Please print every record below exactly as it reads.
[[ Material supplied, beginning ]]
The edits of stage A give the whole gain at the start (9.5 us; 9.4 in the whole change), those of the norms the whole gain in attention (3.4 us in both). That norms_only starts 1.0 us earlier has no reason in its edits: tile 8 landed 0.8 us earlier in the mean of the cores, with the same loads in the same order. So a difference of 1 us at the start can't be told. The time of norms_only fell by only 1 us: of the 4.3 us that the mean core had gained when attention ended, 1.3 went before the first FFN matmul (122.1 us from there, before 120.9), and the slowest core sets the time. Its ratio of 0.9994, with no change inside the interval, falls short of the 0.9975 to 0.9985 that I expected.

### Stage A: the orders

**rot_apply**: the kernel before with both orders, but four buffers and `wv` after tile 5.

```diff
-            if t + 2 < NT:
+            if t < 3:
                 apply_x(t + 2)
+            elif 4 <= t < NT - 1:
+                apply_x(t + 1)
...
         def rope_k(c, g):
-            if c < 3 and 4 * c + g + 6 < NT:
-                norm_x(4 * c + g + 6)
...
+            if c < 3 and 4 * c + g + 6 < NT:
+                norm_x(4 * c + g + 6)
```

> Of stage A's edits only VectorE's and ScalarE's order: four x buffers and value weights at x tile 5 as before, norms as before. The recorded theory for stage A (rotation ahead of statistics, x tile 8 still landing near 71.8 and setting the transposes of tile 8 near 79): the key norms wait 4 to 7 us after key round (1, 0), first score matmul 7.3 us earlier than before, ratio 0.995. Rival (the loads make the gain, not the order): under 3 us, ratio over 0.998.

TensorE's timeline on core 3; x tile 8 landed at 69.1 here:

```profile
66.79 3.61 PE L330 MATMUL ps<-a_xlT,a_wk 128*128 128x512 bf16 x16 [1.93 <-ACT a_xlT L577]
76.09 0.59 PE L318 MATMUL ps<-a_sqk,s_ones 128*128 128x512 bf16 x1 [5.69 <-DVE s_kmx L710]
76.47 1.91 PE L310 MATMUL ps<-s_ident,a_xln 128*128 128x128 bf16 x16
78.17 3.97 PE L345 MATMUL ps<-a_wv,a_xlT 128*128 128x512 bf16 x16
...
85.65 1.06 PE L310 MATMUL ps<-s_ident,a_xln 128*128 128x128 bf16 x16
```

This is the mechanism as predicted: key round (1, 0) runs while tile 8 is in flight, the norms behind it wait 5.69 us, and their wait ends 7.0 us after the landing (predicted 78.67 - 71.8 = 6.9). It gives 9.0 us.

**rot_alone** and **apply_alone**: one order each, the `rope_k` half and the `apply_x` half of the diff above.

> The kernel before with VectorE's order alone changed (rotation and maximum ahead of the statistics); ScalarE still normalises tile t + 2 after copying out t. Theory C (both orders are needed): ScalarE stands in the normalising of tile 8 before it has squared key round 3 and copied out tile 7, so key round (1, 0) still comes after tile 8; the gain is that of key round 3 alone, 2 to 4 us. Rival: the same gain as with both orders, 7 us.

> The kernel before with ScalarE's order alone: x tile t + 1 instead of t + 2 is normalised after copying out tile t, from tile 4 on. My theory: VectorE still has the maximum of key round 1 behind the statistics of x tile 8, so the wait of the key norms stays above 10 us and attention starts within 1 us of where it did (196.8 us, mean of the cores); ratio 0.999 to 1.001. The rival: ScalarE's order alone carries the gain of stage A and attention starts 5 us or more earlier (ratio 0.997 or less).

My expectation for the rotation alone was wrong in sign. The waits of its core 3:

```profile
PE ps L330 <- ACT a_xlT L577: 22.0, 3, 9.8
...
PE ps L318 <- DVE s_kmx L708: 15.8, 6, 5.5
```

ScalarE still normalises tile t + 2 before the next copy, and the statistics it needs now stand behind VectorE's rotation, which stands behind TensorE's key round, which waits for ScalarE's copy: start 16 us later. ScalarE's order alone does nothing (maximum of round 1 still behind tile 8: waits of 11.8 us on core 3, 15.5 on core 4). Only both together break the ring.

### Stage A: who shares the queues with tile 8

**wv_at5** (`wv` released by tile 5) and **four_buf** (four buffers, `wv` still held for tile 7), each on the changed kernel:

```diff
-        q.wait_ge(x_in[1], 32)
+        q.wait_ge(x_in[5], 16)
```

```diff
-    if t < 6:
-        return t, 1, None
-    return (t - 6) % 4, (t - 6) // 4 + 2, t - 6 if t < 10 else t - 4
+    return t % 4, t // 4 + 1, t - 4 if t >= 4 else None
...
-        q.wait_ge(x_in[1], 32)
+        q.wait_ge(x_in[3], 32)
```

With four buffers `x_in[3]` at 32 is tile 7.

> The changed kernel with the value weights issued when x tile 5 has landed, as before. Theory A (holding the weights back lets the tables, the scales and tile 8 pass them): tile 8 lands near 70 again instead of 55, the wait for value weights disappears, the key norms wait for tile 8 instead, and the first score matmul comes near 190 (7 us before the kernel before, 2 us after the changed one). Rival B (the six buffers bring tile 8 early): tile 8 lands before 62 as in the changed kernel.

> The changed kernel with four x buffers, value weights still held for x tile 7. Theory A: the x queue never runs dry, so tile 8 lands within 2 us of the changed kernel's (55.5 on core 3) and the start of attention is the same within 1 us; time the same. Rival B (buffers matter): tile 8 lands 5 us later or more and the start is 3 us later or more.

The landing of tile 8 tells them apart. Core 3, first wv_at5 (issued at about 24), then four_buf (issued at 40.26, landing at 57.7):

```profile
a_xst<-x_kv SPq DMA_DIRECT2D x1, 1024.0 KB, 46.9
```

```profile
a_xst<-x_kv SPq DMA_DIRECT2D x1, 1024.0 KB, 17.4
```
[[ Material supplied, end ]]
■ Task solution
The edits of stage A give the whole gain at the start (9.5 us; 9.4 in the whole change), those of the norms the whole gain in attention (3.4 us in both). That norms_only starts 1.0 us earlier has no reason in its edits: tile 8 landed 0.8 us earlier in the mean of the cores, with the same loads in the same order. So a difference of 1 us at the start can't be told. The time of norms_only fell by only 1 us: of the 4.3 us that the mean core had gained when attention ended, 1.3 went before the first FFN matmul (122.1 us from there, before 120.9), and the slowest core sets the time. Its ratio of 0.9994, with no change inside the interval, falls short of the 0.9975 to 0.9985 that I expected.

### Stage A: the orders

**rot_apply**: the kernel before with both orders, but four buffers and `wv` after tile 5.

```diff
-            if t + 2 < NT:
+            if t < 3:
                 apply_x(t + 2)
+            elif 4 <= t < NT - 1:
+                apply_x(t + 1)
...
         def rope_k(c, g):
-            if c < 3 and 4 * c + g + 6 < NT:
-                norm_x(4 * c + g + 6)
...
+            if c < 3 and 4 * c + g + 6 < NT:
+                norm_x(4 * c + g + 6)
```

> Of stage A's edits only VectorE's and ScalarE's order: four x buffers and value weights at x tile 5 as before, norms as before. The recorded theory for stage A (rotation ahead of statistics, x tile 8 still landing near 71.8 and setting the transposes of tile 8 near 79): the key norms wait 4 to 7 us after key round (1, 0), first score matmul 7.3 us earlier than before, ratio 0.995. Rival (the loads make the gain, not the order): under 3 us, ratio over 0.998.

TensorE's timeline on core 3; x tile 8 landed at 69.1 here:

```profile
66.79 3.61 PE L330 MATMUL ps<-a_xlT,a_wk 128*128 128x512 bf16 x16 [1.93 <-ACT a_xlT L577]
76.09 0.59 PE L318 MATMUL ps<-a_sqk,s_ones 128*128 128x512 bf16 x1 [5.69 <-DVE s_kmx L710]
76.47 1.91 PE L310 MATMUL ps<-s_ident,a_xln 128*128 128x128 bf16 x16
78.17 3.97 PE L345 MATMUL ps<-a_wv,a_xlT 128*128 128x512 bf16 x16
...
85.65 1.06 PE L310 MATMUL ps<-s_ident,a_xln 128*128 128x128 bf16 x16
```

This is the mechanism as predicted: key round (1, 0) runs while tile 8 is in flight, the norms behind it wait 5.69 us, and their wait ends 7.0 us after the landing (predicted 78.67 - 71.8 = 6.9). It gives 9.0 us.

**rot_alone** and **apply_alone**: one order each, the `rope_k` half and the `apply_x` half of the diff above.

> The kernel before with VectorE's order alone changed (rotation and maximum ahead of the statistics); ScalarE still normalises tile t + 2 after copying out t. Theory C (both orders are needed): ScalarE stands in the normalising of tile 8 before it has squared key round 3 and copied out tile 7, so key round (1, 0) still comes after tile 8; the gain is that of key round 3 alone, 2 to 4 us. Rival: the same gain as with both orders, 7 us.

> The kernel before with ScalarE's order alone: x tile t + 1 instead of t + 2 is normalised after copying out tile t, from tile 4 on. My theory: VectorE still has the maximum of key round 1 behind the statistics of x tile 8, so the wait of the key norms stays above 10 us and attention starts within 1 us of where it did (196.8 us, mean of the cores); ratio 0.999 to 1.001. The rival: ScalarE's order alone carries the gain of stage A and attention starts 5 us or more earlier (ratio 0.997 or less).

My expectation for the rotation alone was wrong in sign. The waits of its core 3:

```profile
PE ps L330 <- ACT a_xlT L577: 22.0, 3, 9.8
...
PE ps L318 <- DVE s_kmx L708: 15.8, 6, 5.5
```

ScalarE still normalises tile t + 2 before the next copy, and the statistics it needs now stand behind VectorE's rotation, which stands behind TensorE's key round, which waits for ScalarE's copy: start 16 us later. ScalarE's order alone does nothing (maximum of round 1 still behind tile 8: waits of 11.8 us on core 3, 15.5 on core 4). Only both together break the ring.

### Stage A: who shares the queues with tile 8

**wv_at5** (`wv` released by tile 5) and **four_buf** (four buffers, `wv` still held for tile 7), each on the changed kernel:

```diff
-        q.wait_ge(x_in[1], 32)
+        q.wait_ge(x_in[5], 16)
```

```diff
-    if t < 6:
-        return t, 1, None
-    return (t - 6) % 4, (t - 6) // 4 + 2, t - 6 if t < 10 else t - 4
+    return t % 4, t // 4 + 1, t - 4 if t >= 4 else None
...
-        q.wait_ge(x_in[1], 32)
+        q.wait_ge(x_in[3], 32)
```

With four buffers `x_in[3]` at 32 is tile 7.

> The changed kernel with the value weights issued when x tile 5 has landed, as before. Theory A (holding the weights back lets the tables, the scales and tile 8 pass them): tile 8 lands near 70 again instead of 55, the wait for value weights disappears, the key norms wait for tile 8 instead, and the first score matmul comes near 190 (7 us before the kernel before, 2 us after the changed one). Rival B (the six buffers bring tile 8 early): tile 8 lands before 62 as in the changed kernel.

> The changed kernel with four x buffers, value weights still held for x tile 7. Theory A: the x queue never runs dry, so tile 8 lands within 2 us of the changed kernel's (55.5 on core 3) and the start of attention is the same within 1 us; time the same. Rival B (buffers matter): tile 8 lands 5 us later or more and the start is 3 us later or more.

The landing of tile 8 tells them apart. Core 3, first wv_at5 (issued at about 24), then four_buf (issued at 40.26, landing at 57.7):

```profile
a_xst<-x_kv SPq DMA_DIRECT2D x1, 1024.0 KB, 46.9
```

```profile
a_xst<-x_kv SPq DMA_DIRECT2D x1, 1024.0 KB, 17.4
```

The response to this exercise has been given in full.